→ Available data:
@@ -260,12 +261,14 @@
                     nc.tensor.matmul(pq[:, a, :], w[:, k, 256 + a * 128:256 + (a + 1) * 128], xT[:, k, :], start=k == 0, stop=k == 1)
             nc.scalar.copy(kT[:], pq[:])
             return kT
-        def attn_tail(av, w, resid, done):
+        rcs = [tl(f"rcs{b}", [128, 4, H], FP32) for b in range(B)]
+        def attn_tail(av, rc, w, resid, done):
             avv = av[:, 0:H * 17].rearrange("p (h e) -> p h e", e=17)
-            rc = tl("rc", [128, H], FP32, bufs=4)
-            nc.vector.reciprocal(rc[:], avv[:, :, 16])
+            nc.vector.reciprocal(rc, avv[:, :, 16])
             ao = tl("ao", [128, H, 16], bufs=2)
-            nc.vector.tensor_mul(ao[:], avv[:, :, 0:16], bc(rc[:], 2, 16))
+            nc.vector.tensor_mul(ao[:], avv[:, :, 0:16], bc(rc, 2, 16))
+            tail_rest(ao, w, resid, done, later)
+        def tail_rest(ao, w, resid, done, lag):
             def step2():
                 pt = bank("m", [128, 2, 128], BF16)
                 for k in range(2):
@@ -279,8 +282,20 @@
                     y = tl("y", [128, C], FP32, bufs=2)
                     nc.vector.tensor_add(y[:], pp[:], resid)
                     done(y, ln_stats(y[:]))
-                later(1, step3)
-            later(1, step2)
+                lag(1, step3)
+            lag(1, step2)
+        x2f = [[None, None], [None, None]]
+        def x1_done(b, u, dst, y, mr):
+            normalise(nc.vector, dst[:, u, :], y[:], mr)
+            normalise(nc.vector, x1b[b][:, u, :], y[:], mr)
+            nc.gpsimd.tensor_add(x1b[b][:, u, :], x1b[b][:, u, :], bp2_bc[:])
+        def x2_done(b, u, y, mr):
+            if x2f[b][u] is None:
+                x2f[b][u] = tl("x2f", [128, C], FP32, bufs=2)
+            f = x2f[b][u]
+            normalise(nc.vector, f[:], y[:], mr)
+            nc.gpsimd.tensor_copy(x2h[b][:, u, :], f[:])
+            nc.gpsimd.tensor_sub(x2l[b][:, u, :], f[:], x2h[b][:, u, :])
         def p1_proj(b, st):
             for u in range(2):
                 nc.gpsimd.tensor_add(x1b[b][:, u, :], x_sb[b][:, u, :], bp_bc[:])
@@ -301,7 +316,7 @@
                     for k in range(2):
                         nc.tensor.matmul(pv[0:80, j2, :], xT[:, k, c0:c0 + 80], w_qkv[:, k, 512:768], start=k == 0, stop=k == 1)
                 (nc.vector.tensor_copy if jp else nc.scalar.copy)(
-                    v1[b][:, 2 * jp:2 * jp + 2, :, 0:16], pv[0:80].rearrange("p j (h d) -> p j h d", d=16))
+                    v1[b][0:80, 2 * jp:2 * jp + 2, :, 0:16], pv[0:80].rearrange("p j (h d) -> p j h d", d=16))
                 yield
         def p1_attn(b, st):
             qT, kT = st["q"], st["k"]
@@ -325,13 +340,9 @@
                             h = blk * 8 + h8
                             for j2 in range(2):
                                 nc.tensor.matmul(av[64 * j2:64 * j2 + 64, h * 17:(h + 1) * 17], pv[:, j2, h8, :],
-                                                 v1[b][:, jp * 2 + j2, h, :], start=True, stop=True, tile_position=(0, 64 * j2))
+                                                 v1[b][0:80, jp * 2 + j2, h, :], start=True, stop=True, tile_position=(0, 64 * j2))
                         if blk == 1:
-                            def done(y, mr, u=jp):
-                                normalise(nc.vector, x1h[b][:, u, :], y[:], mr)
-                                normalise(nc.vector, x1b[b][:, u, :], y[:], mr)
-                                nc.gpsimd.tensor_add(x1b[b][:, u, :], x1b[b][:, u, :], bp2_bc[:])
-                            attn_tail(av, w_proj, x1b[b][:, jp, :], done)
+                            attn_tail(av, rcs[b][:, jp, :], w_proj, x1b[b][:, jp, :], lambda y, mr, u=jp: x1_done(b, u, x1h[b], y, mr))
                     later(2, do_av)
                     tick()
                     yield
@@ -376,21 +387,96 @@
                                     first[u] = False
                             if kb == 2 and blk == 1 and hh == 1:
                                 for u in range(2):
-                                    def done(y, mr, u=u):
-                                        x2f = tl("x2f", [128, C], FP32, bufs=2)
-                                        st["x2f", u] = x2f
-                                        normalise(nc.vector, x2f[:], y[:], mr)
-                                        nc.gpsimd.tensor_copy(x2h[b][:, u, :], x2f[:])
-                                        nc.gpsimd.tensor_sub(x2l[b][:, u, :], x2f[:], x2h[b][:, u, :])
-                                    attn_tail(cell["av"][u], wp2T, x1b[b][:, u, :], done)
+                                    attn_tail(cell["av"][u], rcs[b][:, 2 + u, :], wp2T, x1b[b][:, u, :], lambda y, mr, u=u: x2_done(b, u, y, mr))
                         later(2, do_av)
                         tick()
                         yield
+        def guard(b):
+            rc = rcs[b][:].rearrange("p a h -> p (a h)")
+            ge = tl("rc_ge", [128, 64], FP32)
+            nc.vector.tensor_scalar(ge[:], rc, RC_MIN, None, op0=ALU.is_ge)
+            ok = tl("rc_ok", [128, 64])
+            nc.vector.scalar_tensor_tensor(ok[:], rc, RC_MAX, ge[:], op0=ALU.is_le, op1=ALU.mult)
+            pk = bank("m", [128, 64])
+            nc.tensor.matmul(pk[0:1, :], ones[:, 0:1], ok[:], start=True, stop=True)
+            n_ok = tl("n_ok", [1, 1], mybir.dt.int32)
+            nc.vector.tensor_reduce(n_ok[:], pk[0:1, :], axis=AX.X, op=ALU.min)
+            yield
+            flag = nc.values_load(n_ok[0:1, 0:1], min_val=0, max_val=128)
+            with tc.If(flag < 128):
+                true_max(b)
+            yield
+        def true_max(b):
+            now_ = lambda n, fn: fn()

→ Exercise instructions: Nothing but a number should be returned: how many lines of the listing include "rearrange".

→ Expected answer: 4